Recently SAPeople asked the experts in their fields to answer South Africans’ seafarer questions about working on super yachts, to ensure you got the best answers to your queries.
The South African Seafarer Experts
Trilogy Luxury Training is the only internationally accredited training provider for interior crew in South Africa, but also offer help and services to anyone wanting to get into the industry. Offering over 12 years of experience in the industry and well recognized as providing honest, up front advice, they have answered your yachting questions below.
Seafarers Global are South Africa’s foremost Tax specialist when it comes to individuals working in the maritime industry. They have an intimate working knowledge of requirements and laws when it comes to Seafarers, so you know that your unique situation will be understood and well managed when it comes to your Tax obligations. You will feel safe in knowing that they are your safe harbour when it comes to tax and you can focus on the job at hand.
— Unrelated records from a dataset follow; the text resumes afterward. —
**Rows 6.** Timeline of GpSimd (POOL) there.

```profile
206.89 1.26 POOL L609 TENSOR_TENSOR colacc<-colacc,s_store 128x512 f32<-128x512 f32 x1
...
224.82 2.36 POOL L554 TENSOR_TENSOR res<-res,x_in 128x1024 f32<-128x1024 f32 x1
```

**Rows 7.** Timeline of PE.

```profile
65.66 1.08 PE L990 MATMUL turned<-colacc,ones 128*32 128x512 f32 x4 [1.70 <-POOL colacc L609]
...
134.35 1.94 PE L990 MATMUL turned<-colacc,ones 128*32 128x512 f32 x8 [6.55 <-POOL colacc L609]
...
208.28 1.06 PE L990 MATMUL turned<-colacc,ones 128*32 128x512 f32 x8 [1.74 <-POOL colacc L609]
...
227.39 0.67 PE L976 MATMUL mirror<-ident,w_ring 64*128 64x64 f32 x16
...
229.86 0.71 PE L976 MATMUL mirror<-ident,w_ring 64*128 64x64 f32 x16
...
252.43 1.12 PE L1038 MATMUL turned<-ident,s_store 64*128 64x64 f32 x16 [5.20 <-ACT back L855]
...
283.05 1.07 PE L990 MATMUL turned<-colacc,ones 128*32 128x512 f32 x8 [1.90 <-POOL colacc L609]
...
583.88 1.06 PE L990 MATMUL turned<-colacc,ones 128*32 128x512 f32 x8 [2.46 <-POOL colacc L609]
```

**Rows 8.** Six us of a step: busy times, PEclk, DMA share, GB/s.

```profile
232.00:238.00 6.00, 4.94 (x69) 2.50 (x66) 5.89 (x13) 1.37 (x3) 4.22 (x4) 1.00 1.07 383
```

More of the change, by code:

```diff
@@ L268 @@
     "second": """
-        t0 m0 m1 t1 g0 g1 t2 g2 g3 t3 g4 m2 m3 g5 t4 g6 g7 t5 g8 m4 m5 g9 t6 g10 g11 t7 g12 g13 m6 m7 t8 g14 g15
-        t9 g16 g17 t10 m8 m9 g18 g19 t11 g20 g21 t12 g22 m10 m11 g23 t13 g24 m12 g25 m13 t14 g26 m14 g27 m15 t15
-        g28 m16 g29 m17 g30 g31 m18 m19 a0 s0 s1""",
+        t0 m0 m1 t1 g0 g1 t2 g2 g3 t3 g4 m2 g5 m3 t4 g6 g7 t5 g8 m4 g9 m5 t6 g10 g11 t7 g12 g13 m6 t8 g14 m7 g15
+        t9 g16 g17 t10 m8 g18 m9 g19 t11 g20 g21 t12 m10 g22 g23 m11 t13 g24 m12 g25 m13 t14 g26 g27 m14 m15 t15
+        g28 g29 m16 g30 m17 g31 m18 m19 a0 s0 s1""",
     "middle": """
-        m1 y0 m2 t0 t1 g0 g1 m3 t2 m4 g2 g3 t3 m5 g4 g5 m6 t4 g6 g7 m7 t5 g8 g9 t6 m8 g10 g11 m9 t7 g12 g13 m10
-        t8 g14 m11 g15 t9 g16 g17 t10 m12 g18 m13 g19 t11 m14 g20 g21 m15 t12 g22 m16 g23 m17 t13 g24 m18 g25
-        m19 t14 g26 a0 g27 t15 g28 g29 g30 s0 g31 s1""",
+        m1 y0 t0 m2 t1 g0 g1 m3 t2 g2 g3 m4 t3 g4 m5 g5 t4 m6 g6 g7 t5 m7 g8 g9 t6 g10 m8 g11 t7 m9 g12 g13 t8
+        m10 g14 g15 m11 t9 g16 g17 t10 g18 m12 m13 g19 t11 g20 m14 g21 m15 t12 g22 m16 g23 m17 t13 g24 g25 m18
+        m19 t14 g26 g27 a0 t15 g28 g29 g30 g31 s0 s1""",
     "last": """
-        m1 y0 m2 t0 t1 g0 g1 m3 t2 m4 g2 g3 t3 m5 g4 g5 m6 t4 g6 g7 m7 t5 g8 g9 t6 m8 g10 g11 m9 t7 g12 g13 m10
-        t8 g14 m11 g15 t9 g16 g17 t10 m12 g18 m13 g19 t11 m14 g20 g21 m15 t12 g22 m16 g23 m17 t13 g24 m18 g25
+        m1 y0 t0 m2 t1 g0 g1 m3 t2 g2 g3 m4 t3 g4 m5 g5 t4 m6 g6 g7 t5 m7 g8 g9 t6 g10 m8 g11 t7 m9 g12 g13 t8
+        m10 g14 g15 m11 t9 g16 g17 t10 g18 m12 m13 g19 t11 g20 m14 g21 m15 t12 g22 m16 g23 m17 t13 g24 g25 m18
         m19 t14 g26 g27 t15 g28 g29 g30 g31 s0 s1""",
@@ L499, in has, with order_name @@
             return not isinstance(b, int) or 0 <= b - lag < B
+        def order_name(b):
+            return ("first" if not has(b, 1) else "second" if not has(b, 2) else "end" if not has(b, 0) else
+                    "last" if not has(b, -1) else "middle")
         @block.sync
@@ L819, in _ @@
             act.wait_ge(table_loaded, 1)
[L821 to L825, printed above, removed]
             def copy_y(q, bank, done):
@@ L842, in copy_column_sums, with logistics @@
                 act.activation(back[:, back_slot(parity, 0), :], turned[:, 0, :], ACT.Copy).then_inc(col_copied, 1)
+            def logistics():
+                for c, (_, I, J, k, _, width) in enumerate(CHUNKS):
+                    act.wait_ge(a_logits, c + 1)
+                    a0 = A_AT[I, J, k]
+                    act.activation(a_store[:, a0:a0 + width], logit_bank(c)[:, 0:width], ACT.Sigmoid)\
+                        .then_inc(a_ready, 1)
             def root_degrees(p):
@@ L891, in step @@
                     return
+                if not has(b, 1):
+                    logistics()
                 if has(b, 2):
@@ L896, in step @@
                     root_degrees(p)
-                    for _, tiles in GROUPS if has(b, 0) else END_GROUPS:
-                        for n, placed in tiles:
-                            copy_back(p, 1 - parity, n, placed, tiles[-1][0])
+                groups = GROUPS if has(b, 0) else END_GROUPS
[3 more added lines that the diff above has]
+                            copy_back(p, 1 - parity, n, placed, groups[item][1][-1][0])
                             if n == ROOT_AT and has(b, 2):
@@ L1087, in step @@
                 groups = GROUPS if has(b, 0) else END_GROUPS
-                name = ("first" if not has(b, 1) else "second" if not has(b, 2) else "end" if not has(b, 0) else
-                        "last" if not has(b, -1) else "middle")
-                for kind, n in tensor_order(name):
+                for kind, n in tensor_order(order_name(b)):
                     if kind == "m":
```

To get in touch directly with either of the above please see the links at the end of the article. We hope that you find the answers you were looking for below…
South African Seafarer Questions and Answers (FAQ)
1. From Phillip H, Cape Town:
My son (26 years) has been hoping to get some work on these yachts but has had no success so far, after completing his deckhand training etc in Cape Town last year. We would really love to learn whatever we can about how to go about getting work on the yachts.
A few questions for Philip first of all – has your son only been applying from here in South Africa or has he been over to Europe or the states to look for work yet? If he has only been applying from here in South Africa then he should consider going over to Europe as this will give him the best chance and it is very rare for someone new to the industry to land a job from here.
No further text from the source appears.